Chemosphere ( IF 8.1 ) Pub Date : 2022-02-10 , DOI: 10.1016/j.chemosphere.2022.133907 Zhengnan Tu 1 , Yumeng Qi 1 , Ruijuan Qu 1 , Xiaosheng Tang 2 , Zunyao Wang 1 , Zongli Huo 3
As one of the first batch of persistent organic pollutants (POPs) included in Stockholm Convention, hexachlorobenzene (HCB) has attracted great attention because of its wide occurrence and great environmental risks. Considering the easy adsorption of HCB on solids and the complexity of natural particles, we systematically investigated the photodegradation of HCB on the surface of silica gel (SG) in aqueous solution in this work to reveal its fate in natural waters. Under mercury lamp irradiation, more than 90% of HCB loaded on SG could be removed after 240 min. Moreover, the effects of solution pH and water constituents were examined, and results showed that the presence of NO2−, NO3−, Fe3+ and humic acid (HA) significantly inhibited the reaction due to the scavenging of ROS and/or competitive absorption of light. According to radical quenching experiments and electron paramagnetic resonance (EPR) spectra, hydroxyl radicals and singlet oxygen generated on the surface of SG could participate in the transformation of HCB, but •OH played a dominant role. Based on products identified by high performance liquid chromatography-mass spectrometry (HPLC-MS) and gas chromatography-mass spectrometry (GC-MS), two main pathways were proposed for the removal of HCB, including dechlorination and hydroxylation which represent direct and indirect photodegradation, respectively, and the occurrence of these two reactions was further supported by density functional theory (DFT) calculations.
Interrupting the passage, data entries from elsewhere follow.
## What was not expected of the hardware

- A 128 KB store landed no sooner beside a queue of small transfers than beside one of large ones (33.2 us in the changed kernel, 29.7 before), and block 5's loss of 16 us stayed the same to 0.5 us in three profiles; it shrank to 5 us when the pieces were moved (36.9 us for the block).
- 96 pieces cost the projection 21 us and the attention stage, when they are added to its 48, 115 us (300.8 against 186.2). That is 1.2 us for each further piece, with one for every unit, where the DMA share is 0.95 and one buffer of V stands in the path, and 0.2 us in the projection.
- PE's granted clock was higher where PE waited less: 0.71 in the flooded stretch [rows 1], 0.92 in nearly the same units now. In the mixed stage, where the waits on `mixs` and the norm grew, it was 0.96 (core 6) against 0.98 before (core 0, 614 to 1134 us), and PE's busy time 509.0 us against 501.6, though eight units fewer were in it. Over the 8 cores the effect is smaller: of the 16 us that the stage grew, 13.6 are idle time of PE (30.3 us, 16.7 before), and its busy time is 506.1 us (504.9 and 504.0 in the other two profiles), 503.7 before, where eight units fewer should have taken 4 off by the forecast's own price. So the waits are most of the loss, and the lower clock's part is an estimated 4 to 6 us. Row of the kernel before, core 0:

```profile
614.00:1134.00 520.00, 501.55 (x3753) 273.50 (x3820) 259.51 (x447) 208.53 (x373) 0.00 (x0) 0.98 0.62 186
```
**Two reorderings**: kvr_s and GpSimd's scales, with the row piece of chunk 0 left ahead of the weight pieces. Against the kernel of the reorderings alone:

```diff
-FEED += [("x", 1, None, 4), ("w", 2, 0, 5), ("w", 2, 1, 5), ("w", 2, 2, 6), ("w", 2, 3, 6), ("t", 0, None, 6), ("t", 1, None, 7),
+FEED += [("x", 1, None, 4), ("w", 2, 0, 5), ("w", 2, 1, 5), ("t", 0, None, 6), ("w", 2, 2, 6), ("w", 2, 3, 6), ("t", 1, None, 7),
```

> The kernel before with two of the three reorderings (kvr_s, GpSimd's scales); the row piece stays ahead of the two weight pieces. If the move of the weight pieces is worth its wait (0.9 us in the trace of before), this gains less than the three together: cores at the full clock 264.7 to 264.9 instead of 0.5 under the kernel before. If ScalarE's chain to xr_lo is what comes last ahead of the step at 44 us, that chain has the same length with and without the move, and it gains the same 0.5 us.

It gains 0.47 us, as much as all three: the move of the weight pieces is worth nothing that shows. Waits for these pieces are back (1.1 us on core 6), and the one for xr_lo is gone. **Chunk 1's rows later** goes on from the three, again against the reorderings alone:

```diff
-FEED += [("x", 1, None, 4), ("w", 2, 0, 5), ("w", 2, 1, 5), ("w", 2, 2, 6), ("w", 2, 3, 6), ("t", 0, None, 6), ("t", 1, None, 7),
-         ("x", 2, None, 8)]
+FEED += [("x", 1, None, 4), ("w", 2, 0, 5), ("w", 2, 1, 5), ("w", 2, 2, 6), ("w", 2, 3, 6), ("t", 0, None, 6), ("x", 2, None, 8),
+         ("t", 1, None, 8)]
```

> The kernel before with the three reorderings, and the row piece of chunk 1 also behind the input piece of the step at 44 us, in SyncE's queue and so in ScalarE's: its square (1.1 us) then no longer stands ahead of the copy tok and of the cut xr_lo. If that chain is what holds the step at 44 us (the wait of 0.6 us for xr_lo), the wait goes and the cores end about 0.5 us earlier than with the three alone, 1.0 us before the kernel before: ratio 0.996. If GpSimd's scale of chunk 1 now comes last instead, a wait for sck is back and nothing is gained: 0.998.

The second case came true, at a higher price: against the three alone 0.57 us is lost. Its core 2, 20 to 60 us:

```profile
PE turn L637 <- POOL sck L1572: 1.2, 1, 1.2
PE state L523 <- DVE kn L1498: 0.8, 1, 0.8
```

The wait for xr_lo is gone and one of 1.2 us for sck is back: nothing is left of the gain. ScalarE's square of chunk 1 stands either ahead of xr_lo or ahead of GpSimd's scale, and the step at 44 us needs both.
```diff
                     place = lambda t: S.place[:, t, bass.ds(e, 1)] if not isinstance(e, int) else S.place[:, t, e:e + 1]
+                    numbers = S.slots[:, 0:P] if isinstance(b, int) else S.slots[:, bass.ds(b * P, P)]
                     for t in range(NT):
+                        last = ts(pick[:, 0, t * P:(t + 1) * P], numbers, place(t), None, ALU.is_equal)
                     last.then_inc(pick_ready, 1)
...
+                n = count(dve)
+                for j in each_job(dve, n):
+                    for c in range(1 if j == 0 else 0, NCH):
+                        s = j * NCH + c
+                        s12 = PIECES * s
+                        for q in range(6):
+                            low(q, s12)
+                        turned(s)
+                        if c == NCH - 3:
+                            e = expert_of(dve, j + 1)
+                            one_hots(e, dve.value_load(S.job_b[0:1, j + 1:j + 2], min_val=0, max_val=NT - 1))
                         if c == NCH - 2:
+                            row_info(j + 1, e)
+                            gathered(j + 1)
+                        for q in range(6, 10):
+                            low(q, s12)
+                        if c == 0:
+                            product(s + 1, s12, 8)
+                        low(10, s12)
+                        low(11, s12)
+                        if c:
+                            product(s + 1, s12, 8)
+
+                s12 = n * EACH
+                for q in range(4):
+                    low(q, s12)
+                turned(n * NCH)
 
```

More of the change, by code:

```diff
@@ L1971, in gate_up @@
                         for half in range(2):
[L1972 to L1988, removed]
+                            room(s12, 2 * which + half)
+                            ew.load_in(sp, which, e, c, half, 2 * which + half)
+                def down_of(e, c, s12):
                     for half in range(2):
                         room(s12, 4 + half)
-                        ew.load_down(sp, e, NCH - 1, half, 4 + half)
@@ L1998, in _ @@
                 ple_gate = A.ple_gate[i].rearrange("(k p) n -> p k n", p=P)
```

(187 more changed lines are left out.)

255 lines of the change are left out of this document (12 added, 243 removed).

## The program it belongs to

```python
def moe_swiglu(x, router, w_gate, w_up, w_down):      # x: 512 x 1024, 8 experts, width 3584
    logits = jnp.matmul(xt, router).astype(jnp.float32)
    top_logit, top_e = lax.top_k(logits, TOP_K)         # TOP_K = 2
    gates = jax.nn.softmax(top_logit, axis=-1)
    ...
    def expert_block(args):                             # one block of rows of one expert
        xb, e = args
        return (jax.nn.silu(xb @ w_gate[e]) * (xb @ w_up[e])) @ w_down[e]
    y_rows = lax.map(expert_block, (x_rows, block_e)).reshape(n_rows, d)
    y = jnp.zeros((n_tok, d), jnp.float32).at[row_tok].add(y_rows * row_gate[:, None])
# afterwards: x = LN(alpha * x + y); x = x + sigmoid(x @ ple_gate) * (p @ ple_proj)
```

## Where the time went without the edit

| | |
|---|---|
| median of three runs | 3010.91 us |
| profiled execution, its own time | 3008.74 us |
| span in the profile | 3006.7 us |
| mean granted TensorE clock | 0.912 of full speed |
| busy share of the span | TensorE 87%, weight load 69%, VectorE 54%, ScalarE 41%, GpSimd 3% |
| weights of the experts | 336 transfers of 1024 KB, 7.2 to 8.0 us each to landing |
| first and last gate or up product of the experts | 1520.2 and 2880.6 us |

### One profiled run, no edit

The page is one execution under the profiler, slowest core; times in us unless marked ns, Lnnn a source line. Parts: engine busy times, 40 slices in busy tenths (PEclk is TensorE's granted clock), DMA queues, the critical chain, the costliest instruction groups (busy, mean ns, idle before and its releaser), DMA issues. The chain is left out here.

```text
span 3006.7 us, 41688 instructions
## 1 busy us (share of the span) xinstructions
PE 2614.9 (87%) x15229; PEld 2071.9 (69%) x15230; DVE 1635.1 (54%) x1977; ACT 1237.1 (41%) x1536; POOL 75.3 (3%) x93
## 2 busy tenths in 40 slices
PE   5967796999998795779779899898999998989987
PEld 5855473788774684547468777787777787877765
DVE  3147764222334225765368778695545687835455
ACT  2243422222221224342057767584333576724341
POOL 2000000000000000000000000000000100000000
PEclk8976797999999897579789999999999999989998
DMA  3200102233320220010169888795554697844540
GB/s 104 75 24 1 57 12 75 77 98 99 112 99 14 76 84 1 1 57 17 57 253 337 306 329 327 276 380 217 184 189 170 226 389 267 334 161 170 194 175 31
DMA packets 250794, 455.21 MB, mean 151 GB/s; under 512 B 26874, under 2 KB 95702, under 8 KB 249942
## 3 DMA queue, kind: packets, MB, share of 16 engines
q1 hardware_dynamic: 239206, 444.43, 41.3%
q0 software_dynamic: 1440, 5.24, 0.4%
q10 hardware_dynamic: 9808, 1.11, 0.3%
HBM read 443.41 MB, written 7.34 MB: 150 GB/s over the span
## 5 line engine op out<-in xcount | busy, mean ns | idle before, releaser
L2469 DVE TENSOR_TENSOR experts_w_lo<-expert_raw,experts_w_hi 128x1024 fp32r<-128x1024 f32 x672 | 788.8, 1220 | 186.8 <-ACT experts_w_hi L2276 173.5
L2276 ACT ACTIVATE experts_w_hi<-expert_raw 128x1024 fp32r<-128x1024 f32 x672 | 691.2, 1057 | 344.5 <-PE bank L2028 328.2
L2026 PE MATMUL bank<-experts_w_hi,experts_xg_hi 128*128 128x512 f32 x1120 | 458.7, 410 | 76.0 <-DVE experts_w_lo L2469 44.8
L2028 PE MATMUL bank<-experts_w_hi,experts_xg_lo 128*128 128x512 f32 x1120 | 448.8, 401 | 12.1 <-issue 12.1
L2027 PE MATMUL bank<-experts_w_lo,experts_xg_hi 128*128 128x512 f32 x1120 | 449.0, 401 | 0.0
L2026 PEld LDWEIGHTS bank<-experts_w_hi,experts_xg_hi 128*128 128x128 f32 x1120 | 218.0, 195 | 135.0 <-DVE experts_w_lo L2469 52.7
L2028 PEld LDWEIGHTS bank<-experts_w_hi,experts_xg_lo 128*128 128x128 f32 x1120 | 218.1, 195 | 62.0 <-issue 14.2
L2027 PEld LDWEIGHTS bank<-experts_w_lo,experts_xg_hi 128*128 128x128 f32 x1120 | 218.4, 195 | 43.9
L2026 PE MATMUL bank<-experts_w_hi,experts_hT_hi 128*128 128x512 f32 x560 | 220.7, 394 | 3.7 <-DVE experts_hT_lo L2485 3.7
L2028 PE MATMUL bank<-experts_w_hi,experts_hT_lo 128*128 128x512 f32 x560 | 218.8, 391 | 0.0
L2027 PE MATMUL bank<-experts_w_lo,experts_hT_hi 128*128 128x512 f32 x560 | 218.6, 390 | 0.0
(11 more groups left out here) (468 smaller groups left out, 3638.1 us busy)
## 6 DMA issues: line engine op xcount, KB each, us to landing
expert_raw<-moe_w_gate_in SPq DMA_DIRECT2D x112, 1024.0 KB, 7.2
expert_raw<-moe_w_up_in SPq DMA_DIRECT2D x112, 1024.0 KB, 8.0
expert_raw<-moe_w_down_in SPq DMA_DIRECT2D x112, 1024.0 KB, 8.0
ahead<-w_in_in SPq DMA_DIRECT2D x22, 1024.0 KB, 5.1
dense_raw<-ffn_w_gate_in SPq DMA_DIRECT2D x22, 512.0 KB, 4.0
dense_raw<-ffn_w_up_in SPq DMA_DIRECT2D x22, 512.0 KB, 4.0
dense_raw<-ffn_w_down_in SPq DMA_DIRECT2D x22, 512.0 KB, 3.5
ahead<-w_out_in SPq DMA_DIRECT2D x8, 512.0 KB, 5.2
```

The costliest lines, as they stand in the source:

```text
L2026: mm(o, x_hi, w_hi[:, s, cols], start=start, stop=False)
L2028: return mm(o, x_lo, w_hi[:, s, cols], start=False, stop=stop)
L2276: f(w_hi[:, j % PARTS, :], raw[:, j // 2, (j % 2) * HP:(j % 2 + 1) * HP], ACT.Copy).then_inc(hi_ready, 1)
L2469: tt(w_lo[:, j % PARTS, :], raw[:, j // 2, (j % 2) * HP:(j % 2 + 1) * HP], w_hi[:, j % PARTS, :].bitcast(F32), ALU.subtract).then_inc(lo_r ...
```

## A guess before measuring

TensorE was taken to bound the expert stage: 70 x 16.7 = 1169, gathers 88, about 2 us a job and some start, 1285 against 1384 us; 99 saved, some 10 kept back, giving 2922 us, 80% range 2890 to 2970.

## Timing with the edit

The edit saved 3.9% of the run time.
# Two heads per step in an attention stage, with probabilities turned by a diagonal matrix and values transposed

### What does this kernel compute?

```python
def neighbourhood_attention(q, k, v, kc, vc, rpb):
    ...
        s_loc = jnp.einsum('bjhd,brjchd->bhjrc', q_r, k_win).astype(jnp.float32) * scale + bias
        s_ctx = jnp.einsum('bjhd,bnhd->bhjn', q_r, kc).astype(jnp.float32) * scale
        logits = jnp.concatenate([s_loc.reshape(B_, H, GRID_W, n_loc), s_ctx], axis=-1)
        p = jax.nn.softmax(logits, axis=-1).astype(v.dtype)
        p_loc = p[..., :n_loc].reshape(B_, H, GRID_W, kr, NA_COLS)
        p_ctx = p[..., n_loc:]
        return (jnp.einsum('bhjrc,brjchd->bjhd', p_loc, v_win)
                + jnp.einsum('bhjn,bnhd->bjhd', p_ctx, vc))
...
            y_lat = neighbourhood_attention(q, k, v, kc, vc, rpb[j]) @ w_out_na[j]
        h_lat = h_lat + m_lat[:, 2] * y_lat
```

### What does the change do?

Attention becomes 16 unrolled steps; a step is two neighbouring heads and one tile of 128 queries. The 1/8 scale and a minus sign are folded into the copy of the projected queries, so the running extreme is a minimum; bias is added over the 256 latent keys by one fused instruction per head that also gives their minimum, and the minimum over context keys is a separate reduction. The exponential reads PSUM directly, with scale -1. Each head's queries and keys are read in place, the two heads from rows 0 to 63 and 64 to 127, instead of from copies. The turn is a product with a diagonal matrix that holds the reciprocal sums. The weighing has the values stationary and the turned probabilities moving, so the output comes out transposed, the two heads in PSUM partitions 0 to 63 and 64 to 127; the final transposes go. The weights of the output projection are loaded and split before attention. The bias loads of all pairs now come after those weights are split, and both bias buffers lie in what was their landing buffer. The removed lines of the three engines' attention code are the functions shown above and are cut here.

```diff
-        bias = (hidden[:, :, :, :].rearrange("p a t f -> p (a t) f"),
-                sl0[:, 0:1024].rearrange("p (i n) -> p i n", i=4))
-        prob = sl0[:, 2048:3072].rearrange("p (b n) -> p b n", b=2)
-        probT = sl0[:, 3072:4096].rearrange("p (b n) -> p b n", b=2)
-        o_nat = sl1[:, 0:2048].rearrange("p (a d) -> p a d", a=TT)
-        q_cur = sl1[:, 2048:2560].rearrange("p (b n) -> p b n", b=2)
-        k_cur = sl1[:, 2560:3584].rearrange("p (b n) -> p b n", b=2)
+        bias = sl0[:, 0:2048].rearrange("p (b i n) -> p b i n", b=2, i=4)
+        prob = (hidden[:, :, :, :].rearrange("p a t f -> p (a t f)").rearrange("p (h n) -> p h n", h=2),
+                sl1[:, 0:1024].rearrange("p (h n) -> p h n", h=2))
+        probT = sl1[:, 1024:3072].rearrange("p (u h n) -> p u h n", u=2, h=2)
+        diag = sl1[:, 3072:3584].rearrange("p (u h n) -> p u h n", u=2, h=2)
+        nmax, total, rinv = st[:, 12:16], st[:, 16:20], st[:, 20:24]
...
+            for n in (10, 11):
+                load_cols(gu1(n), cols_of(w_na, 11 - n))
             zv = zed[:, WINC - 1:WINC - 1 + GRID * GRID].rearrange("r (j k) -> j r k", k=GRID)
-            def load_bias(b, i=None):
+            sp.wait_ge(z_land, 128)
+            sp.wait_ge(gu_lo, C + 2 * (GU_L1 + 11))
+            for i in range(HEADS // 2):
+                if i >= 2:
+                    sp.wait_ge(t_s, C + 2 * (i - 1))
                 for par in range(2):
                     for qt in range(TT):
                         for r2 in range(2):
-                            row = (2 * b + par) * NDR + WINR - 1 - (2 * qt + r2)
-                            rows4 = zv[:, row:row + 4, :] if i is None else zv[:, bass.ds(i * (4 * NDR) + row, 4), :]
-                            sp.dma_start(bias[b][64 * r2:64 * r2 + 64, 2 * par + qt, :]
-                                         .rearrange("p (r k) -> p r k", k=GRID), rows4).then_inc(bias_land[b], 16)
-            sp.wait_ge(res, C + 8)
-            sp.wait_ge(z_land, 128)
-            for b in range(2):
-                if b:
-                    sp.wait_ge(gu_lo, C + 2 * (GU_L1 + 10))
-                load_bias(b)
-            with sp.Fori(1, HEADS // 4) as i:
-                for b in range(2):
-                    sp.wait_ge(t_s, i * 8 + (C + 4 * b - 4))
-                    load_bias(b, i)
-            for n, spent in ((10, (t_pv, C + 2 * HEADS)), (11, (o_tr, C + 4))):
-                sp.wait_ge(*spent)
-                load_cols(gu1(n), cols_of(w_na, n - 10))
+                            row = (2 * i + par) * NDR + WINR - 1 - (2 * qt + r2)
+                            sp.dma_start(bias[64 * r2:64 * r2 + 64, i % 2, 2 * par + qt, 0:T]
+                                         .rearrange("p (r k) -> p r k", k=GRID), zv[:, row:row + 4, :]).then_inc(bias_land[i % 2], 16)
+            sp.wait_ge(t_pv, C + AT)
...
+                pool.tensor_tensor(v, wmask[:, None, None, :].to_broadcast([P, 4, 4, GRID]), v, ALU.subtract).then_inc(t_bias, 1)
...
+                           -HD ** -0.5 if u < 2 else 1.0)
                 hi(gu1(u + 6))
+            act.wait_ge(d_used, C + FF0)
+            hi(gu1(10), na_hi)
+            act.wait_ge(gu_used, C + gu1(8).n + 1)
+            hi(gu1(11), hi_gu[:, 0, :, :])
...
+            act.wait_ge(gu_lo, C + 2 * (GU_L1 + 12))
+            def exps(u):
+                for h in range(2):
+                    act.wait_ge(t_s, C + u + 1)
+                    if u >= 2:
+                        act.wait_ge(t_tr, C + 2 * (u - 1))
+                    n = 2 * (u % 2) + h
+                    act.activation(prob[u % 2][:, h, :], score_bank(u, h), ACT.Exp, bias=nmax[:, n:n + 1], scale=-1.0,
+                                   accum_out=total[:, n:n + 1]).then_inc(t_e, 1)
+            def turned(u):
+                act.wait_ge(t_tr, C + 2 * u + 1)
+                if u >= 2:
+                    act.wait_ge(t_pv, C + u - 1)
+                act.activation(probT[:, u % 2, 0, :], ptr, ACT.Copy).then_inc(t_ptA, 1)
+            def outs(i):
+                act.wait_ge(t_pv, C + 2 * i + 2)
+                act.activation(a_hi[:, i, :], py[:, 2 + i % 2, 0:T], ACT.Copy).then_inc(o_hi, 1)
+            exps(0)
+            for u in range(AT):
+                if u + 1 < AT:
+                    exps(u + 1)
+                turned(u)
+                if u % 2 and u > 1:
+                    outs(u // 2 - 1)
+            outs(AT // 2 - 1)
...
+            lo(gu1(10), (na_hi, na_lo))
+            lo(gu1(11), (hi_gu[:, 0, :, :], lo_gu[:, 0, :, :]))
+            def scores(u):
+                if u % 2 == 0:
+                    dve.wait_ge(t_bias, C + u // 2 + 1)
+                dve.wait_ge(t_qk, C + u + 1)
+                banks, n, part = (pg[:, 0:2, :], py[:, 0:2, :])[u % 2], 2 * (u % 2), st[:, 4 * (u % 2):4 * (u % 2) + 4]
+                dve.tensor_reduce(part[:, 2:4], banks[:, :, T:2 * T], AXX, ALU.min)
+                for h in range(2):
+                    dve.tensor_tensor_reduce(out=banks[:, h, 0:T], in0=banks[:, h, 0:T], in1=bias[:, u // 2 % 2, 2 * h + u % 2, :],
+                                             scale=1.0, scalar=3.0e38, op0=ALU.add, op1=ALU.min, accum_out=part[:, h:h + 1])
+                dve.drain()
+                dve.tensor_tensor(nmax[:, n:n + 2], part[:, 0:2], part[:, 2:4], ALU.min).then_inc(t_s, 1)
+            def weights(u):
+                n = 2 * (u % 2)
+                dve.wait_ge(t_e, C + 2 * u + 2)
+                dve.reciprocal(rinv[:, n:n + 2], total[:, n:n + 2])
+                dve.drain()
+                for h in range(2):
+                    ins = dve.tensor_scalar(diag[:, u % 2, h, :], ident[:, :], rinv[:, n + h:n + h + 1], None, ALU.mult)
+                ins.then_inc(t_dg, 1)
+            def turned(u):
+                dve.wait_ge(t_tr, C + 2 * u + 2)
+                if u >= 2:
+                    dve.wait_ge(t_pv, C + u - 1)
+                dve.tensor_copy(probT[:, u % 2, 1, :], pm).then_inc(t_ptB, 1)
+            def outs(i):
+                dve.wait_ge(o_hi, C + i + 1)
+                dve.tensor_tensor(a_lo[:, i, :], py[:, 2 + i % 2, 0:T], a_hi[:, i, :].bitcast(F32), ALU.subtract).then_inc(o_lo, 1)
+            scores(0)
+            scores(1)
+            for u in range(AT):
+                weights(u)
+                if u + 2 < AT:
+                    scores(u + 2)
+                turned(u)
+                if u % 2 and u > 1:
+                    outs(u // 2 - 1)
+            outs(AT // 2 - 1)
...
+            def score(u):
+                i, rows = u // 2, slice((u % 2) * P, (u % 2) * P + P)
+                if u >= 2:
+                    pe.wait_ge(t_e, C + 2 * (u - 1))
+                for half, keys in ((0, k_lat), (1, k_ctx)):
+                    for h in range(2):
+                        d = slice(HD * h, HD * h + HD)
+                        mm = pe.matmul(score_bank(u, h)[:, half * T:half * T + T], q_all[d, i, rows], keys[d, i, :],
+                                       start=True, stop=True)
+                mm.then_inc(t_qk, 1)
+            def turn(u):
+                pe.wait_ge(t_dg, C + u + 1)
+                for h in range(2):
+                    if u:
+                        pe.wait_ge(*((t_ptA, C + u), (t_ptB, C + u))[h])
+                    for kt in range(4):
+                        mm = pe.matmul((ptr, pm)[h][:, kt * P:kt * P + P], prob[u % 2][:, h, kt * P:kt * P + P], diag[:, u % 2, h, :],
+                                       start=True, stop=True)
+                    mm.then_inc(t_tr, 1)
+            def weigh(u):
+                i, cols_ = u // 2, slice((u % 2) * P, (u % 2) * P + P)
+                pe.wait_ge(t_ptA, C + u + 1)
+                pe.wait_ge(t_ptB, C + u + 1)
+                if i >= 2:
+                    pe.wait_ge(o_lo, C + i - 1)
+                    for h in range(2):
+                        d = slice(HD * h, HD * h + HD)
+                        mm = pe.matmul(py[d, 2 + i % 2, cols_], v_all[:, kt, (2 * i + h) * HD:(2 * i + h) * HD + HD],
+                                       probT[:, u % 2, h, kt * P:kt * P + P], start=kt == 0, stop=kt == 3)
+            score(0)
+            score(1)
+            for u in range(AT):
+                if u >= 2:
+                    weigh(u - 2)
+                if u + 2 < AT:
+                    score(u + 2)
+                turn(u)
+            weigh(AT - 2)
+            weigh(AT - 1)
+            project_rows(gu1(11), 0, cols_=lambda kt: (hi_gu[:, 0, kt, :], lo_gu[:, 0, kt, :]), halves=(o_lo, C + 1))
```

From the quantitative analysis of penta-chlorobenzene, it was estimated that dechlorination and hydroxylation contributed to approximately 44.4% and 55.6% of initial HCB degradation, respectively. Furthermore, toxicity predictions by the ecological structure–activity relationship model (ECOSAR) suggested that the toxicity of HCB was decreased in the photodegradation process. This study would provide important information for understanding the photochemical transformation mechanism of HCB at the solid/water interface.
中文翻译:
六氯苯 (HCB) 在固水系统中的光化学转化:动力学、机理和毒性评价
作为斯德哥尔摩公约首批列入的持久性有机污染物(POPs)之一,六氯苯(HCB)因其发生范围广、环境风险大而备受关注。考虑到六氯苯在固体上的易吸附性和天然颗粒的复杂性,我们系统地研究了六氯苯在水溶液中硅胶(SG)表面的光降解作用,以揭示其在天然水中的去向。在汞灯照射下,负载在 SG 上的 90% 以上的 HCB 可在 240 分钟后被去除。此外,研究了溶液pH值和水成分的影响,结果表明NO 2 -、NO 3 -、Fe 3+的存在由于 ROS 的清除和/或光的竞争性吸收,腐植酸 (HA) 显着抑制了反应。根据自由基猝灭实验和电子顺磁共振(EPR)光谱,SG表面产生的羟基自由基和单线态氧可以参与HCB的转化,但•OH起主要作用。基于高效液相色谱-质谱(HPLC-MS)和气相色谱-质谱(GC-MS)鉴定的产物,提出了去除HCB的两种主要途径,包括代表直接和间接光降解的脱氯和羟基化,分别,这两个反应的发生得到了密度泛函理论(DFT)计算的进一步支持。从五氯苯的定量分析,据估计,脱氯和羟基化分别促成了大约 44.4% 和 55.6% 的初始 HCB 降解。此外,生态构效关系模型(ECOSAR)的毒性预测表明,六氯苯的毒性在光降解过程中有所降低。本研究将为了解六氯苯在固/水界面的光化学转化机理提供重要信息。